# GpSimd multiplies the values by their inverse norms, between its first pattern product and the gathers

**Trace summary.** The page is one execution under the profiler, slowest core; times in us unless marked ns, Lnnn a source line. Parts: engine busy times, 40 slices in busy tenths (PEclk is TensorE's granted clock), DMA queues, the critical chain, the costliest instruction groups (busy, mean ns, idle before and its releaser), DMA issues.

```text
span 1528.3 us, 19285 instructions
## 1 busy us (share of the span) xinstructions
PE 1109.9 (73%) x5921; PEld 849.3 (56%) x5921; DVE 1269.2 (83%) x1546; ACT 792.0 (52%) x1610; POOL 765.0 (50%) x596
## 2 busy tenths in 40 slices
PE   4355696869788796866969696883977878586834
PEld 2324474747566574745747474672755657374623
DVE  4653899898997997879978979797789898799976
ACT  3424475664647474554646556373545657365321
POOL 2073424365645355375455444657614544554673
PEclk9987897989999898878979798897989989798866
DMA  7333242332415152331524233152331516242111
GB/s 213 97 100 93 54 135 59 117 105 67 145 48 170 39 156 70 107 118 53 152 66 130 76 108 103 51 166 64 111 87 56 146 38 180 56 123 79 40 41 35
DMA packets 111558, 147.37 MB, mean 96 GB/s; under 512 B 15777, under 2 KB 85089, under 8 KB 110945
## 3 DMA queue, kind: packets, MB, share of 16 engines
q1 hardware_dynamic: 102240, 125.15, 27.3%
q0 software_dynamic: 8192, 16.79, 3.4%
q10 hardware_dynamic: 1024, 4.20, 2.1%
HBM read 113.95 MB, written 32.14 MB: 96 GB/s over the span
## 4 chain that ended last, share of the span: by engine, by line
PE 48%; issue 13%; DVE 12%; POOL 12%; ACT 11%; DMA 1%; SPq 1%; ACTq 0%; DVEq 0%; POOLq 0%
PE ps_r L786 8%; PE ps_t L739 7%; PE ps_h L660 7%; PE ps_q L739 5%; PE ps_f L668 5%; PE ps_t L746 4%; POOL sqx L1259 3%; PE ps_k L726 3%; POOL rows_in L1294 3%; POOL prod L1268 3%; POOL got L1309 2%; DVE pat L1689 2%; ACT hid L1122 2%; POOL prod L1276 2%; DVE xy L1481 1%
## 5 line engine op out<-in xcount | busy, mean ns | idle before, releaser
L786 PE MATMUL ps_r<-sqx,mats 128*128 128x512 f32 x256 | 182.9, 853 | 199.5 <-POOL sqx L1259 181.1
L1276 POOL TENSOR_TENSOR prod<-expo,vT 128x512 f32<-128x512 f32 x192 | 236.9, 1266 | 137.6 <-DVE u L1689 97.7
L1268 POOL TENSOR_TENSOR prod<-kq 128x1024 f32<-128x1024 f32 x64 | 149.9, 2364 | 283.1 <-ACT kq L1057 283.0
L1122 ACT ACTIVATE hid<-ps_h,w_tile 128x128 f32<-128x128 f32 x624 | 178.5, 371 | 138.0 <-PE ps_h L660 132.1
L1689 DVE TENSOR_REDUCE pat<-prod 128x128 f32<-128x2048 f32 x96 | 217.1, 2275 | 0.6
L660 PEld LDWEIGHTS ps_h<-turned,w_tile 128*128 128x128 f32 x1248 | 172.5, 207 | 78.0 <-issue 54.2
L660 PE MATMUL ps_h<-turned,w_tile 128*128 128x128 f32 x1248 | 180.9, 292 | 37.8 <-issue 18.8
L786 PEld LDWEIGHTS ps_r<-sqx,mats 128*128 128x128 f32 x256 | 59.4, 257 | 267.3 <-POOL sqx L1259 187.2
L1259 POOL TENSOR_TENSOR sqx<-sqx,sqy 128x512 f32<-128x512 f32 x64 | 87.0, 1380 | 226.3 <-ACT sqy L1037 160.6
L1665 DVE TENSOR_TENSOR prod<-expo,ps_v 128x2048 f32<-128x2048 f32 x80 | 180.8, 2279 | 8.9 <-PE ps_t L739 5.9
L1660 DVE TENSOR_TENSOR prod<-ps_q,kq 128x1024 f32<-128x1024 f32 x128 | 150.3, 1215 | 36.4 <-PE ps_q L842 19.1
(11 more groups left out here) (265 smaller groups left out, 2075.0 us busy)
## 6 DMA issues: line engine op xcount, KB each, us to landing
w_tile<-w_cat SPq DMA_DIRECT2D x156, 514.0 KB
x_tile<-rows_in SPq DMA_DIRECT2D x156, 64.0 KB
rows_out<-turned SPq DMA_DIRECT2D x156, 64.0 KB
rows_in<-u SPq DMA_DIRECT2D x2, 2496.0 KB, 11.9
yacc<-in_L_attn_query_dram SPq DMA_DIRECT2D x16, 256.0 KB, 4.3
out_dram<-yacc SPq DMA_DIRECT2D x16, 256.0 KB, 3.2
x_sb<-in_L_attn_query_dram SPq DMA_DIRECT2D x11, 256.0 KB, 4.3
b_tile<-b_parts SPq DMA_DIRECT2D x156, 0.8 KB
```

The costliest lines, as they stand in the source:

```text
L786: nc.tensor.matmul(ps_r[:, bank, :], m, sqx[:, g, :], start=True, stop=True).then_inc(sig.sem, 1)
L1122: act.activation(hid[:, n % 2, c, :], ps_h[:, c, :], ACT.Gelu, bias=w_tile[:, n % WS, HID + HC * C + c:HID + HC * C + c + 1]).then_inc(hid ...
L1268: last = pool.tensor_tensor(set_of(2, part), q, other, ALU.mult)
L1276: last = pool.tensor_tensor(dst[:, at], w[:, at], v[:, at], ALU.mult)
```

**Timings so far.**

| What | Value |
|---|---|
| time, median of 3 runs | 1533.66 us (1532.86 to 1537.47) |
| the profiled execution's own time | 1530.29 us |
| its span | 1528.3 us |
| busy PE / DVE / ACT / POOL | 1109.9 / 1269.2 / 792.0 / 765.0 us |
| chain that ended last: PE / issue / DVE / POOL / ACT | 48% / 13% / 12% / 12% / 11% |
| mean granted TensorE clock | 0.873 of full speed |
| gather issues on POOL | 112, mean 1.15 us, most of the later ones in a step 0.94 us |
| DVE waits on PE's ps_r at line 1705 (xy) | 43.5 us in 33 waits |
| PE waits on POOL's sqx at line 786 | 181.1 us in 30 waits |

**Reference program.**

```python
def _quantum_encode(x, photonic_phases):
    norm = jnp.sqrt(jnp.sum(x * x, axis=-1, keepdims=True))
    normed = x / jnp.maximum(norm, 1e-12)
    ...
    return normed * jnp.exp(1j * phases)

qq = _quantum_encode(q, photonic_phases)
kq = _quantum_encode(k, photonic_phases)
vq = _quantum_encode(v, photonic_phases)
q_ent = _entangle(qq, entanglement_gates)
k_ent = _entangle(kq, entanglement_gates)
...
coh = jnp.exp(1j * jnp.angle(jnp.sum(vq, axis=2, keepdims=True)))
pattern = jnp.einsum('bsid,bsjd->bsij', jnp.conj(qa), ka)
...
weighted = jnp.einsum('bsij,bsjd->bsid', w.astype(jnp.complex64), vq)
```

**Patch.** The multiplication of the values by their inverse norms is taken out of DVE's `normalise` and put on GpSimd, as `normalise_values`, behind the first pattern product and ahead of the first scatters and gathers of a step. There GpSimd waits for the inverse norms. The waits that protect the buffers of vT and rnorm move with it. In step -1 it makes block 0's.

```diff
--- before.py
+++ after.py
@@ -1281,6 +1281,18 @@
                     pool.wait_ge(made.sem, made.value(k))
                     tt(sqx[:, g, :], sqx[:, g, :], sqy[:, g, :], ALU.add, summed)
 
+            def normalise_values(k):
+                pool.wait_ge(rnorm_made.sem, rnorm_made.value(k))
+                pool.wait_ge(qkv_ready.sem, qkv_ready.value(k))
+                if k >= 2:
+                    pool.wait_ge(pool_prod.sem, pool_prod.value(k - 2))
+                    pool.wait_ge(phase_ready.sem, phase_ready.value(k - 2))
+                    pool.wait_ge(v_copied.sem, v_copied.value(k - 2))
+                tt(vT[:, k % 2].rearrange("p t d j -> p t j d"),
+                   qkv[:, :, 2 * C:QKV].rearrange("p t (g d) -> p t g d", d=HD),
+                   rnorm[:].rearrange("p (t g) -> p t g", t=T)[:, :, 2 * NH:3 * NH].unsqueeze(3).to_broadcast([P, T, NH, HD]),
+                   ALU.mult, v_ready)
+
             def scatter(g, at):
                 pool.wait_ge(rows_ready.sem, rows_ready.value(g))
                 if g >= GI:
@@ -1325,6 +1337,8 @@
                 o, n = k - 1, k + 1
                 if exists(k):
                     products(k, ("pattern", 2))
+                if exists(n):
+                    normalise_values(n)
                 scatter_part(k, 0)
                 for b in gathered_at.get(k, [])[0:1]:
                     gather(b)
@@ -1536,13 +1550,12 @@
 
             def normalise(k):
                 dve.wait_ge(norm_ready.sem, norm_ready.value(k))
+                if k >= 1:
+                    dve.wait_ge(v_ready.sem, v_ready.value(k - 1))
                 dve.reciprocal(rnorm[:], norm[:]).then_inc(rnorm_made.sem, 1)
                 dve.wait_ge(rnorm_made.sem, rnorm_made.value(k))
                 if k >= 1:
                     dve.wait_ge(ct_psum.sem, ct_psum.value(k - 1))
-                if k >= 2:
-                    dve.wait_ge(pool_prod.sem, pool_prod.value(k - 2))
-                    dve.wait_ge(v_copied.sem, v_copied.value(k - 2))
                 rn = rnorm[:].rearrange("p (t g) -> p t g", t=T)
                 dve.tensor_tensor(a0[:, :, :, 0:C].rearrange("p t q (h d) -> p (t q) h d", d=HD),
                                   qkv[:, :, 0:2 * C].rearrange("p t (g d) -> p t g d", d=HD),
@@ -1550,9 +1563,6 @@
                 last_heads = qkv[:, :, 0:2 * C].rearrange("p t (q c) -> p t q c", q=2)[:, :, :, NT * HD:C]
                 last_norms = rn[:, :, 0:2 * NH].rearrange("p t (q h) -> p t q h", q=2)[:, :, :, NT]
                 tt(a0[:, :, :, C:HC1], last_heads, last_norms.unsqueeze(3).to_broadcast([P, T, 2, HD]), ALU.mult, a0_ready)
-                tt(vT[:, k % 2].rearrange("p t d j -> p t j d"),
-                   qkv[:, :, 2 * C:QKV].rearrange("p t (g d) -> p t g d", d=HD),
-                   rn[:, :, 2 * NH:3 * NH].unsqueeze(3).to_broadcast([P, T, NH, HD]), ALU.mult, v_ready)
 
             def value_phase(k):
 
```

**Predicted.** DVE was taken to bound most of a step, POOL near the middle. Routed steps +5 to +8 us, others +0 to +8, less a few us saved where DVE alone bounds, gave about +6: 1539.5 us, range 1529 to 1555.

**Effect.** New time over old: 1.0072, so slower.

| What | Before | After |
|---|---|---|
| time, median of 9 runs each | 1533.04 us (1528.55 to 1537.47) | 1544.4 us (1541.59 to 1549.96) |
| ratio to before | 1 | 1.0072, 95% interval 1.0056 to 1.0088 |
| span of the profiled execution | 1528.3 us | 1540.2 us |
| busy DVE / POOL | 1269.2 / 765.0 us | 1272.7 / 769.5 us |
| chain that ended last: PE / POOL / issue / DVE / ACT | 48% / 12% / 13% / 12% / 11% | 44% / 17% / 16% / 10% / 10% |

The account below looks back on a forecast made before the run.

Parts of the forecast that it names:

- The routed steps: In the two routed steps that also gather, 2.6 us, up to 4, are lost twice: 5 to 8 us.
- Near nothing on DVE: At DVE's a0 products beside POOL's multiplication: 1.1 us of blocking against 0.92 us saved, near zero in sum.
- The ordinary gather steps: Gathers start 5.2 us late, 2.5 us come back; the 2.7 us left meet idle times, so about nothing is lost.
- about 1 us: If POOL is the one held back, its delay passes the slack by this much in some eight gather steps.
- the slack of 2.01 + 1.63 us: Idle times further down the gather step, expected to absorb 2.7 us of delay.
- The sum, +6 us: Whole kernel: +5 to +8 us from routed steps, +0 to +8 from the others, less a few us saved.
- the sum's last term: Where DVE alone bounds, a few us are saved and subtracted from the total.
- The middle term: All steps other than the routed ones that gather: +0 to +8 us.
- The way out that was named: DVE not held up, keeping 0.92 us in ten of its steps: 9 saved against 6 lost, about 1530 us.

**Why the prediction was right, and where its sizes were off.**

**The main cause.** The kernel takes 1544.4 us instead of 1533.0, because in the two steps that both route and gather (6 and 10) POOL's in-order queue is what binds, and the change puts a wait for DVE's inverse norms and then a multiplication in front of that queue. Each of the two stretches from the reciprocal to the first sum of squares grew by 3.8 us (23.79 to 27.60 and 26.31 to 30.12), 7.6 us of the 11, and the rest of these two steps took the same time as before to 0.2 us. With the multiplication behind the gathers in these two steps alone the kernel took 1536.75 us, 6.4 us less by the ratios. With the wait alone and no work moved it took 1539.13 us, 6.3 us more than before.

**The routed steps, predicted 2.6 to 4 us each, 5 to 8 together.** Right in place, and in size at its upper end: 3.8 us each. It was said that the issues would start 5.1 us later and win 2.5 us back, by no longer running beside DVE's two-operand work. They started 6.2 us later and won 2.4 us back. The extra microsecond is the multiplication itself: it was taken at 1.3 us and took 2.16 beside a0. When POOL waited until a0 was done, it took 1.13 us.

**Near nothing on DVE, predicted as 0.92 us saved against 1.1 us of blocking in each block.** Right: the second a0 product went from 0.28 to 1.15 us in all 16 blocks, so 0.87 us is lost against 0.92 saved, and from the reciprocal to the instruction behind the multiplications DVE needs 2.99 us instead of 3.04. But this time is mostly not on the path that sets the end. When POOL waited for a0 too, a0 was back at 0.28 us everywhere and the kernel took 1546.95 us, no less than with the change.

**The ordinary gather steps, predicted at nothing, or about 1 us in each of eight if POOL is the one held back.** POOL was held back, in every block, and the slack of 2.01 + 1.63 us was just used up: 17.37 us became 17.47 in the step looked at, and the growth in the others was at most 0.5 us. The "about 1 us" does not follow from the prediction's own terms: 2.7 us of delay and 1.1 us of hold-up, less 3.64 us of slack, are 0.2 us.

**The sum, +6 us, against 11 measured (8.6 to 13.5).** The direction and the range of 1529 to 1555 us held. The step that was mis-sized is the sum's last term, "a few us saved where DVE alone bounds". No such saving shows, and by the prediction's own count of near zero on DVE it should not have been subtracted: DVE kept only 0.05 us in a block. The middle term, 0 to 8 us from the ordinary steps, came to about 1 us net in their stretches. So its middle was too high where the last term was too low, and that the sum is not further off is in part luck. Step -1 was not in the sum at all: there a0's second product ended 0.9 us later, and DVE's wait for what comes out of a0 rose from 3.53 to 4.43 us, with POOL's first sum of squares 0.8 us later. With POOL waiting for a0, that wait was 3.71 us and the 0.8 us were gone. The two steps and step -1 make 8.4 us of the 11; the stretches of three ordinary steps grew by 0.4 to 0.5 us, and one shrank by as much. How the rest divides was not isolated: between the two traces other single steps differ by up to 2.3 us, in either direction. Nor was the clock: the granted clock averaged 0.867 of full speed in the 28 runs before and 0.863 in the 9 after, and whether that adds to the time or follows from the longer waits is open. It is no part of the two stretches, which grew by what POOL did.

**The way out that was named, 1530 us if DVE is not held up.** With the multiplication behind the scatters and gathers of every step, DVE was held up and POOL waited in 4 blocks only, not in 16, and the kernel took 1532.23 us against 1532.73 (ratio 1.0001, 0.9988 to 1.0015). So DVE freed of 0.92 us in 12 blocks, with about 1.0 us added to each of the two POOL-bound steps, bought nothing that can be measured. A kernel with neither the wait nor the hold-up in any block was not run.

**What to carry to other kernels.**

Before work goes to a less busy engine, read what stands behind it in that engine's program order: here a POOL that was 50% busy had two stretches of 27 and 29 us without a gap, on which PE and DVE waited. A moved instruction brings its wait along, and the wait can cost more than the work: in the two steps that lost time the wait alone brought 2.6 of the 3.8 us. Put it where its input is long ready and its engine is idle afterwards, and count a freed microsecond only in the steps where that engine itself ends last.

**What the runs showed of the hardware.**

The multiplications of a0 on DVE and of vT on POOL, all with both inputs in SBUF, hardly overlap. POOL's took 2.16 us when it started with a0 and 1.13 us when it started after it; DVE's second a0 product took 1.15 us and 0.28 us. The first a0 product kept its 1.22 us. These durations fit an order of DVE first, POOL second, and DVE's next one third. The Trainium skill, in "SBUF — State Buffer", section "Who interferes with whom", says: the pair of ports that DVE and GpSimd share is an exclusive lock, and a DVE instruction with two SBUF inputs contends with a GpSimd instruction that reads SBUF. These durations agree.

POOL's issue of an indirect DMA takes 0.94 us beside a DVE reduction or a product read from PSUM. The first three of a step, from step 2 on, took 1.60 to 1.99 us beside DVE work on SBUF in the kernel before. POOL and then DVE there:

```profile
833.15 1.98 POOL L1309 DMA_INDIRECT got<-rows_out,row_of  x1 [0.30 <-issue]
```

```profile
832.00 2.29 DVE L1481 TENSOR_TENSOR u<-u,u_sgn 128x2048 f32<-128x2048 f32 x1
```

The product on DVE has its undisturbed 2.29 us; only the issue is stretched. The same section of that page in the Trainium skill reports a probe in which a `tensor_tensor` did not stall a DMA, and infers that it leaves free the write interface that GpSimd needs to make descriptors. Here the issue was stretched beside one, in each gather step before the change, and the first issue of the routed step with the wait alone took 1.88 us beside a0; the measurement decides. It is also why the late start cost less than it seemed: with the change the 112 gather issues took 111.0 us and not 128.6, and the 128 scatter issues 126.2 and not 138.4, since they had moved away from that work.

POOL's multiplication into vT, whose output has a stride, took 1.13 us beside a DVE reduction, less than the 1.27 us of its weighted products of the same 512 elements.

========================

Every line above in which the word "slices" is present must be copied into the answer.

**Trace summary.** The page is one execution under the profiler, slowest core; times in us unless marked ns, Lnnn a source line. Parts: engine busy times, 40 slices in busy tenths (PEclk is TensorE's granted clock), DMA queues, the critical chain, the costliest instruction groups (busy, mean ns, idle before and its releaser), DMA issues.
## 2 busy tenths in 40 slices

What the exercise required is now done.